Given that frequencies is a list, isn’t this the incorrect approach? If it was a dictionary summing values certainly makes sense.

`frequencies` is a list of filtered (using dict keys) values from `sampling_distribution[sp]`. Each value says for each `sp>=2.52`, how many times it occured. The datatype of the container does not matter, what matters is what values we are trying to filter for.

If you don’t want to use a container, an accumulator variable `current_sum` initialized to 0 works too. If you don’t want to intialize anything, even operating directly on `sampling_distribution` works too.
`sum(value for sp,value in sampling_distribution.items() if sp >= 2.52)`.

This exercise is looking for how many `sp` are greater than or equal to 2.52. So if 2.52 had 2 copies of it, and 2.53 had 3 copies, in total there are 5 instances of sp >= 2.52, its a sum of 2 from 2.52 + 3 from 2.53. If there was no frequency dict and data is given like 2.51…2.52,2.52,2.53,2.53,2.53, then len works.

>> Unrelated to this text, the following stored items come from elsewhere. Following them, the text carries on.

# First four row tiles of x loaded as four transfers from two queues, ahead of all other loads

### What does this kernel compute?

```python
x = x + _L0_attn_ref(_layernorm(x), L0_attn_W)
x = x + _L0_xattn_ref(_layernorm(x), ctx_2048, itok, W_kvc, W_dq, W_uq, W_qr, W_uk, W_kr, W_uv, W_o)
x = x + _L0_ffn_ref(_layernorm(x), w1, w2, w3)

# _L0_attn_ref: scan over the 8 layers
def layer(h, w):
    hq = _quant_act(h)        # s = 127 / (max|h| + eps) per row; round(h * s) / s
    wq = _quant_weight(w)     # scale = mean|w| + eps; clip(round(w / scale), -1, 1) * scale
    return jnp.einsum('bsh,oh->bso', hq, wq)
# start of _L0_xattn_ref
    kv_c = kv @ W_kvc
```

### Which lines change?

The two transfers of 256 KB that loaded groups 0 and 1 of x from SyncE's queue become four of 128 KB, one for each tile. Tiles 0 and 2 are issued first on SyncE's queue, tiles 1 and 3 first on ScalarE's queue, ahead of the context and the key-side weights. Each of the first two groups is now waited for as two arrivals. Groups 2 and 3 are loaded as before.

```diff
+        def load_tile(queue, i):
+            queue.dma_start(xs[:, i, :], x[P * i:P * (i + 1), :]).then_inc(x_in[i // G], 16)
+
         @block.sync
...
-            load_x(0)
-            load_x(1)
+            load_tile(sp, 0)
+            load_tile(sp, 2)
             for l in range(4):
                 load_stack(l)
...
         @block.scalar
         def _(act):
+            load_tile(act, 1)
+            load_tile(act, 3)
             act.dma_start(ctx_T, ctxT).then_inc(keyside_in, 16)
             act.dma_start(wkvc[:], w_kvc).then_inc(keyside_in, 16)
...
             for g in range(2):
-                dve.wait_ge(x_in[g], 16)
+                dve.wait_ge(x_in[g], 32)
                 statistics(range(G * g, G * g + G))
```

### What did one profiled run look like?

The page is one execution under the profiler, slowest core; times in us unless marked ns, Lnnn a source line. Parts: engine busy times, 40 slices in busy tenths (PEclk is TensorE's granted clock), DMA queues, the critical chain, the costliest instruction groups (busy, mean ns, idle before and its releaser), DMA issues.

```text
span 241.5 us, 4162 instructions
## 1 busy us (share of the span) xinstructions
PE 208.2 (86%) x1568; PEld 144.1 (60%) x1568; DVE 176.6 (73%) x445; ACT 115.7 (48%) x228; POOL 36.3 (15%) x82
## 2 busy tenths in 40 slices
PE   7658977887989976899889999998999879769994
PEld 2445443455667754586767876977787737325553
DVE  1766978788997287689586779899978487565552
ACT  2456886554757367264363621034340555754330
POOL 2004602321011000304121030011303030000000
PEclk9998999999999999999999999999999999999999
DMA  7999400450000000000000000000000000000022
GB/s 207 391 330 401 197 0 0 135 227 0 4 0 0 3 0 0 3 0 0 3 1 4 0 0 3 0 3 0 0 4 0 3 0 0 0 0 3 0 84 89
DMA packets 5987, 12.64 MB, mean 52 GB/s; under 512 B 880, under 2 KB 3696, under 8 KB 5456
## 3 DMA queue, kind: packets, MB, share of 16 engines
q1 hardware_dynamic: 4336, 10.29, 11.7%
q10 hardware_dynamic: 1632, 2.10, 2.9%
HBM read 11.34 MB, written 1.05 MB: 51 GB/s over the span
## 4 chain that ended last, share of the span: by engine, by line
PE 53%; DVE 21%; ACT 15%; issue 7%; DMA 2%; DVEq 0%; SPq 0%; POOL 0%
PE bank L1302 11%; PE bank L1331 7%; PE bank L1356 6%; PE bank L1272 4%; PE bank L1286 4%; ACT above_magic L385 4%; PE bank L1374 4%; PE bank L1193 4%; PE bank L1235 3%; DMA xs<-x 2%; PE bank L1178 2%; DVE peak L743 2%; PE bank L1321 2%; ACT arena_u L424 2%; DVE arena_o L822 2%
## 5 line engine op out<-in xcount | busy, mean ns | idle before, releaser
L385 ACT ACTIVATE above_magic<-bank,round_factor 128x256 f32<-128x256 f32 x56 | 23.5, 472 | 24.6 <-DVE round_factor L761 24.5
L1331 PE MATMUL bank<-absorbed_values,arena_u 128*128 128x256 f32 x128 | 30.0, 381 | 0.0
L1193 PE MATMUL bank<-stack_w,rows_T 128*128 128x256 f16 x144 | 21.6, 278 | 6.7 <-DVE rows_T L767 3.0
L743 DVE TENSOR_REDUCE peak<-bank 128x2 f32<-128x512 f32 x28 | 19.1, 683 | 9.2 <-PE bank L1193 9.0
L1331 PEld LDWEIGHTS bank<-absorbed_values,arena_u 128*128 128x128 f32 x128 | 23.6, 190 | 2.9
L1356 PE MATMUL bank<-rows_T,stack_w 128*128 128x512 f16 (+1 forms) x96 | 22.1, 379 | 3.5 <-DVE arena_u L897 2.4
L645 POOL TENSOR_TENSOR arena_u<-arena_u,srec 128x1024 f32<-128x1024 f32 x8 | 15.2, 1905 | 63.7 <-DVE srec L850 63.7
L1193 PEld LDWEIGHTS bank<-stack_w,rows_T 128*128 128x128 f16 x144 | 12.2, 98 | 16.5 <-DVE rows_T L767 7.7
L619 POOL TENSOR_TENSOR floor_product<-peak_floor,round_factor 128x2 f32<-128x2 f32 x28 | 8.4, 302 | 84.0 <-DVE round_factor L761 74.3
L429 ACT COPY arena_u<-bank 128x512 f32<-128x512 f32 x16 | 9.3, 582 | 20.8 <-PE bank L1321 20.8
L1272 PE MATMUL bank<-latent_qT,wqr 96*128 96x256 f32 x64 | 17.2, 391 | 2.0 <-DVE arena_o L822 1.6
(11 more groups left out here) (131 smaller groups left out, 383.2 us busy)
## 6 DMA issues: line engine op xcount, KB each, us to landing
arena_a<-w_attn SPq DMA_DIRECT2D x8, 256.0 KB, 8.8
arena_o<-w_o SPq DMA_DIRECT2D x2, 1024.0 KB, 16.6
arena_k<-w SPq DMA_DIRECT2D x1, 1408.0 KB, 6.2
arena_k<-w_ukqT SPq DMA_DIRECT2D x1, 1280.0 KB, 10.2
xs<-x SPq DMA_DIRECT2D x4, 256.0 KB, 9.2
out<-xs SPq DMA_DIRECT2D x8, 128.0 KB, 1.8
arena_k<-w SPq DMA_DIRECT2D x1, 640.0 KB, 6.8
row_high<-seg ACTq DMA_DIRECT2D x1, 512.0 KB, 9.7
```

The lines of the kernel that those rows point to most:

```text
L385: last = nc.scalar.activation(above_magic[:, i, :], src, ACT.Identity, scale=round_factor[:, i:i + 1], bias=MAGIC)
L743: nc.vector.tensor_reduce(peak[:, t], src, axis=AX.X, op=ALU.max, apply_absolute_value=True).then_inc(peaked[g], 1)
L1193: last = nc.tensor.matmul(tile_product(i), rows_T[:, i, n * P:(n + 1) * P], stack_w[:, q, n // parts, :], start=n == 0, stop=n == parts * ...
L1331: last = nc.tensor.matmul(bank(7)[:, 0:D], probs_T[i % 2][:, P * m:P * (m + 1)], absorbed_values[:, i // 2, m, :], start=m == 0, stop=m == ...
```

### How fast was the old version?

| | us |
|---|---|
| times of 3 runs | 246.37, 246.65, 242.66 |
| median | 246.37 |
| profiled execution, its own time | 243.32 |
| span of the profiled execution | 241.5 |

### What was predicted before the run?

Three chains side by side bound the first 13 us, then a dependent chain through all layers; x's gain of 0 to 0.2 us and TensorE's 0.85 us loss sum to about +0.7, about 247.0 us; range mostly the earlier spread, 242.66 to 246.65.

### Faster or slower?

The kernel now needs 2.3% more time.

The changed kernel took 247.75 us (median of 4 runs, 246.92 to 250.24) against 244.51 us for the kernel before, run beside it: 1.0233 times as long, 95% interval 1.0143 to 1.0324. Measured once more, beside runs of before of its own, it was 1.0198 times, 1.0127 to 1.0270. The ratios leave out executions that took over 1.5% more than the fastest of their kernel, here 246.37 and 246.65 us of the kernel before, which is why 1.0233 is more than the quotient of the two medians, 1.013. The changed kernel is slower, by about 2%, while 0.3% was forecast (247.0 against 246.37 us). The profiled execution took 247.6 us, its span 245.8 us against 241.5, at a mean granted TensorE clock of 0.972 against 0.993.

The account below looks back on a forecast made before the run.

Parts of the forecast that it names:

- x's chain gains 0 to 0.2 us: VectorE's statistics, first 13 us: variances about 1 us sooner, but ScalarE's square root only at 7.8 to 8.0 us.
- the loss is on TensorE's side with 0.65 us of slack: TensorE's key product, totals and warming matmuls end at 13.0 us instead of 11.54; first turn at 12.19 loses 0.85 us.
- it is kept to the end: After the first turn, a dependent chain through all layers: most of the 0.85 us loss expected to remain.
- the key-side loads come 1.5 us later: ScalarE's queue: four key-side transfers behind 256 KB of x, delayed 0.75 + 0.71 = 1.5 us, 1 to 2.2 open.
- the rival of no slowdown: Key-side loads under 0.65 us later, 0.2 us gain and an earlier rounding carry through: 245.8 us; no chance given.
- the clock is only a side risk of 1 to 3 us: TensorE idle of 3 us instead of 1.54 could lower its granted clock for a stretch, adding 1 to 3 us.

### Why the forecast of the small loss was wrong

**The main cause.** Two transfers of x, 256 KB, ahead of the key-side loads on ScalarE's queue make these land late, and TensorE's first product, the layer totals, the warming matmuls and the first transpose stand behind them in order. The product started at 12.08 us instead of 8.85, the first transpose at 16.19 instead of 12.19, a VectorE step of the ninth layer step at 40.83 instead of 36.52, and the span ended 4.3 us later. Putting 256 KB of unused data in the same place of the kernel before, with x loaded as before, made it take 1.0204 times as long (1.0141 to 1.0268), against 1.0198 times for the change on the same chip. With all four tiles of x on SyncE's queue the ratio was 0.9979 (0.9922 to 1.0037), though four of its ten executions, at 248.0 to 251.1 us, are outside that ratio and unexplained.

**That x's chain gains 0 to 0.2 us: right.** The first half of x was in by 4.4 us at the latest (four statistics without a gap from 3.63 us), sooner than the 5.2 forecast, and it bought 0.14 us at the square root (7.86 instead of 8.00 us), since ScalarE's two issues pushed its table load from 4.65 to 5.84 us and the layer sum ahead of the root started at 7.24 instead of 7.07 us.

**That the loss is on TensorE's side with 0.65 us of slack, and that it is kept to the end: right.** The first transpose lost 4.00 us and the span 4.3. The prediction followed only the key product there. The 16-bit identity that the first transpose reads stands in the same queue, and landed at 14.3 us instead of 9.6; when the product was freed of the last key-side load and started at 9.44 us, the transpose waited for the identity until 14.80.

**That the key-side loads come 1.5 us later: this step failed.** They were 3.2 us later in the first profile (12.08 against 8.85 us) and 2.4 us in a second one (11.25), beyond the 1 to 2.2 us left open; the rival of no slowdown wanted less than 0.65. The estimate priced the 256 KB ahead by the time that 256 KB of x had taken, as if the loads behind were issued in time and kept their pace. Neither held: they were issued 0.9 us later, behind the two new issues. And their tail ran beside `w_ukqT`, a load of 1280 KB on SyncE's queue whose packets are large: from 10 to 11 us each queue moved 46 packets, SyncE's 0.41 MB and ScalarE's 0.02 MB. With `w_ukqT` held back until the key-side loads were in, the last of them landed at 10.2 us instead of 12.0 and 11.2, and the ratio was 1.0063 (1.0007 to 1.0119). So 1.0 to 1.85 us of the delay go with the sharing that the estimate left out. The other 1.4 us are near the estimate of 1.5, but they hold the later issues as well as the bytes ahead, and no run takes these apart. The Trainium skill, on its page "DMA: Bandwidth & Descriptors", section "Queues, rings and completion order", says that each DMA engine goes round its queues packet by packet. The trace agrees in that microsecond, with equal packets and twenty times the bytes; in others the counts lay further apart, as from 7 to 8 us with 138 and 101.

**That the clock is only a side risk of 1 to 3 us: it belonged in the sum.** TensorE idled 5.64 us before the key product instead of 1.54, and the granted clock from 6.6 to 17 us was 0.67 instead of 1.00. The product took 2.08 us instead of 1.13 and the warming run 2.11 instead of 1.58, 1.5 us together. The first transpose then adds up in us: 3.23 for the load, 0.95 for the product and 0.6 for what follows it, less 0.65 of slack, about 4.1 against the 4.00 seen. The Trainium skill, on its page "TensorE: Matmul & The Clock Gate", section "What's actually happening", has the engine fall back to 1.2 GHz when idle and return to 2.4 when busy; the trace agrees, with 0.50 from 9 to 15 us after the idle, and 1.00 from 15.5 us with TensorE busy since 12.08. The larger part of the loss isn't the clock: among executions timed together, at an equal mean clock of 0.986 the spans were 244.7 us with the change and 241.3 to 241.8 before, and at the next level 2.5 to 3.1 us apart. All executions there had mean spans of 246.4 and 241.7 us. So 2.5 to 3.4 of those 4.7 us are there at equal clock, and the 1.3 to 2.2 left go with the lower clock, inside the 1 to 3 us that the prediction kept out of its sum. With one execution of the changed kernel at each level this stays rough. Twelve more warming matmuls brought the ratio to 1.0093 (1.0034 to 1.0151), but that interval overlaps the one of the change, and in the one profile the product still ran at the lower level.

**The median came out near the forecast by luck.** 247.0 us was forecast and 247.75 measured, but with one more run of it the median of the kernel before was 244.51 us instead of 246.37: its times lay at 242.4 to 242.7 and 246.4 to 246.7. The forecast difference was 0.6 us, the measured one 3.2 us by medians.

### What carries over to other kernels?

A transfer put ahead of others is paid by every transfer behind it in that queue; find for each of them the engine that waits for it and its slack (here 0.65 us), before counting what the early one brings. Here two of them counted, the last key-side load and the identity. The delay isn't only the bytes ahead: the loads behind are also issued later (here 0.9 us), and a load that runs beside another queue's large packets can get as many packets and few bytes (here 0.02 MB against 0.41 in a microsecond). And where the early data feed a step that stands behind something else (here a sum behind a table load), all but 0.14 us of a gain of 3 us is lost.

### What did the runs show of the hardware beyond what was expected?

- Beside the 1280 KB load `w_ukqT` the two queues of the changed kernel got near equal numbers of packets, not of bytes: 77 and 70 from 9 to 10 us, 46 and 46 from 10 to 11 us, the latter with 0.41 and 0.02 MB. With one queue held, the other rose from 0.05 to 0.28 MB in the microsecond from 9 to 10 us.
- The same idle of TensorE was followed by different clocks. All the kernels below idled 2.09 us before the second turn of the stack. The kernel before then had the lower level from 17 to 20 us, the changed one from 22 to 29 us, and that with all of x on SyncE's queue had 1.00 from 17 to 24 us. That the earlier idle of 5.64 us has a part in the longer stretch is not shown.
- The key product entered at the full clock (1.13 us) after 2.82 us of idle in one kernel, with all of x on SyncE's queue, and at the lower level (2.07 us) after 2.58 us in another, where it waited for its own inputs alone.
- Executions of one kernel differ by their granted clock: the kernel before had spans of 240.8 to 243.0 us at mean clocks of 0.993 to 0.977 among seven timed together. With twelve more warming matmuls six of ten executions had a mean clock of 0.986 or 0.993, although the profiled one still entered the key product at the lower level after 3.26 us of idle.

`len` shows the number items in the list. It is usually used for checking if a sequence is empty or non-empty, to be used in algorithms for control flow. For descriptive analytics, len is pretty useless, thats why frequency dictionary exist, and why people look at bar charts (the visual representation of the frequency dictionary), rather than a list of numbers which when unsorted is impossible to work with and not much better when sorted if its millions of elements long.

Usually a more space + time saving method (if a list of values have many duplicates) is to apply `collections.Counter(iterable)` to get a dictionary of unique values and how many of each there are, then to look for keys we want to analyze and get their values. This method is useful in tons of data structures and algorithms problems.

To use len to answer this exercise, the duplicate copies of numbers must be left alone in a list without being summarized into a frequency dictionary, so no `sampling_distribution` dictionary will be used. Then we can `filter(lambda x:x>=2.52,list_of_statistics)` for those list elements >= 2.52 and `len` to count how many there are.

Try to see my 1st reply with example of `l` and `l_dict` and see how they represent the same data differently. Analogously, `frequencies` would contain the [3,1] from key 2 and key 3 respectively in `l_dict_morethanequal2 = {2:3, 3:1}` filtered from `l_dict`

3 Likes

Thank you for the incredibly detailed response hanqi, that makes a lot more sense. I’ll need to review this section more and experiment around with it.